My favourite trick is to force the order of the where clause by converting it to a case statement. Instead of:
WHERE
predicate1
AND predicate2
AND....
Use this:
WHERE
case
when not predicate1 then 0
when not predicate2 then 0
when not .... then 0
else 1 end = 1
Order your predicates cheapest to most expensive, and you get an outcome which is logically the same but which SQL server doesn't get to mess around with - it has to do them in the order you say.
Can it make any difference to query optimisation to have WHERE clauses in a different order for SQL Server?
For example, would the query plan for this:
select * from table where col1 = #var1 and col2 = #var2
be different from this?:
select * from table where col2 = #var2 and col1 = #var1
Of course this is a contrived example, and I have tried more complex ones out. The query plan was the same for both, but I've always wondered whether it was worth ordering WHERE clauses such that the most specific clauses come first, in case the optimiser somehow "prunes" results and could end up being faster.

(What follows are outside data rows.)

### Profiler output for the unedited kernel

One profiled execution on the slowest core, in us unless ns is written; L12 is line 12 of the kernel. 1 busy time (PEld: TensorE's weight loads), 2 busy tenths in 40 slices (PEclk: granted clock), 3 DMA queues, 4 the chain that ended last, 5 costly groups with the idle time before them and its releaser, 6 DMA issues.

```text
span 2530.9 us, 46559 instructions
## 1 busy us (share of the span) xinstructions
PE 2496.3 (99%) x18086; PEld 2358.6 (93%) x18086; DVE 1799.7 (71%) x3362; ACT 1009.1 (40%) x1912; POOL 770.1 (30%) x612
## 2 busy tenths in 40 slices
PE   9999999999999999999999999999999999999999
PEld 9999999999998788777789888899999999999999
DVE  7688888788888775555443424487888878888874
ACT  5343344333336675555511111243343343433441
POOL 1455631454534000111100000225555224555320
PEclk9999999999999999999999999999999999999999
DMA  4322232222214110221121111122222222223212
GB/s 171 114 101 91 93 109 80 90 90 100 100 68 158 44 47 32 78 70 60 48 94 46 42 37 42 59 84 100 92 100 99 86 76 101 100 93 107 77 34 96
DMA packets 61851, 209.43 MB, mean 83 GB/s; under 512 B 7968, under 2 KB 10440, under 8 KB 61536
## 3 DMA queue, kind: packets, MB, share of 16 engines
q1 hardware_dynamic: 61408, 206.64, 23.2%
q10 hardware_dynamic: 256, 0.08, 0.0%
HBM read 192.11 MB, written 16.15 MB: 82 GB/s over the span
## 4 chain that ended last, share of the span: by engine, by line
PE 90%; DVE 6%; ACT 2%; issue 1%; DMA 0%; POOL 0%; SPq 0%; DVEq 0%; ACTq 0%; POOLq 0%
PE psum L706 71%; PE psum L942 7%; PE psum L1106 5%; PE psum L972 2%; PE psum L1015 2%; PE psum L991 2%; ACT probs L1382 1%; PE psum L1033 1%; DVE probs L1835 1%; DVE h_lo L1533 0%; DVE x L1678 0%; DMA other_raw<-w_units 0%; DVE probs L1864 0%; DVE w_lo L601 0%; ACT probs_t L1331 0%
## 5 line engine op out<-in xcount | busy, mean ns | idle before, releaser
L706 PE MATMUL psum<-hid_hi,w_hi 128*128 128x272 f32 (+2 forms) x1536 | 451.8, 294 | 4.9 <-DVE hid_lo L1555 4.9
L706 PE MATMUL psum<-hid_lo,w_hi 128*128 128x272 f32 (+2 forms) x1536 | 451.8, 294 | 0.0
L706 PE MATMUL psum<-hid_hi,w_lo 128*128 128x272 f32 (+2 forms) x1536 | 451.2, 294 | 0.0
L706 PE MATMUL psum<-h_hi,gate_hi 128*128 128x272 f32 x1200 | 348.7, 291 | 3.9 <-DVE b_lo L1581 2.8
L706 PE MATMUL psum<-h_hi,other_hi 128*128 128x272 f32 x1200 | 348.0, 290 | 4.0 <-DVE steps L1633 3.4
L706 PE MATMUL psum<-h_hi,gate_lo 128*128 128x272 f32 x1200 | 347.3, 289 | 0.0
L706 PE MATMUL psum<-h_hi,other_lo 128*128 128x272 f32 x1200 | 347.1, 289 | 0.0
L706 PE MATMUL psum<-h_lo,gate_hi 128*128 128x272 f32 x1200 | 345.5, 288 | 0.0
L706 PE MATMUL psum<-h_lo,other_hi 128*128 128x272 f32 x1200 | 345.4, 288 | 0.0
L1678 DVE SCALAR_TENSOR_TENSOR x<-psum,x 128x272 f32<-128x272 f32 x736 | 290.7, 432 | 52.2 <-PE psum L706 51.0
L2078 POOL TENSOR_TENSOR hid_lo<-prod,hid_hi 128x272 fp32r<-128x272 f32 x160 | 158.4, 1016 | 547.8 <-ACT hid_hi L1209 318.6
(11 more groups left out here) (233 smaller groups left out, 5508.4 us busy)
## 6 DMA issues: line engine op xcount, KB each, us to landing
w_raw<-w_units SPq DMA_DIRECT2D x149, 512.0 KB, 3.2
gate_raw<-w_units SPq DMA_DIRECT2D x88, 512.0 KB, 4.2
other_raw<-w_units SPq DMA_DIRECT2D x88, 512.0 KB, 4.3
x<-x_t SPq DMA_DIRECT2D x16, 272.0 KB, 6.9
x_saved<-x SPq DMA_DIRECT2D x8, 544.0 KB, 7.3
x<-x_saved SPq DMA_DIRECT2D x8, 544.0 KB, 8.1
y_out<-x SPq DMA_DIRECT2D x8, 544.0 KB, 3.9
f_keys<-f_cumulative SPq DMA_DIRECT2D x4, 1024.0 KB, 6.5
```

This is really just a thought experiment, I'm not looking to solve a specific performance problem.
What about other RDBMS's, too?
Every modern RDBMS has a query optimizer which is responsible, among other things, of reordering the conditions. Some optimizers use pretty sophisticated statistics to do this, and they often beat human intuition about what will be a good ordering and what will not. So my guess would be: If you can definitely say "This ordering is better than the other one", so can the optimizer, and it will figure it out by itself.
Conclusion: Don't worry about such things. It is rarely worth the time.
Readability for humans should be your only goal when you determine the order of the conditions in the where clause. For example, if you have a join on two tables, A and B, write all conditions for A, then all conditions for B.
No, the query optimizer will find out anyway which index or statistics to use. I'm not entirely sure, but i even think that boolean expressions in sql is not evaluated from left to right but can be evaluated in any order by the query optimzer.
I don't think it'll make much of a difference..
What does make a difference in all the sql languages is the order in which you use sql functions.
For example:
When you do something like this:
select title, date FROM sometable WHERE to_char(date, 'DD-MM-YYYY') > "01-01-1960"
Would go slower then this:
select title, date FROM sometable WHERE date > to_char('DD-MM-YYYY', %USERVALUE%)
This is because of the number of times the function needs to be evaluated.
Also, the ordering might make a difference in case you are using nested queries. The smaller the result set of the inner query, less scanning the outer query will need to do over it.
Of course, having said that, I second what rsp said in the comment above - indexes are the main key in determining how long a query will take; if we have an index on the column, SQL Server would directly do a SEEK instead of SCANning the values and hence, the ordering would be rendered irrelevant
SQL is "declarative" so it makes no difference. You tell the DBMS what you want, it figures out the best way (subject to cost, time etc).
In .net, it would make a difference because it's procedural and executed in order.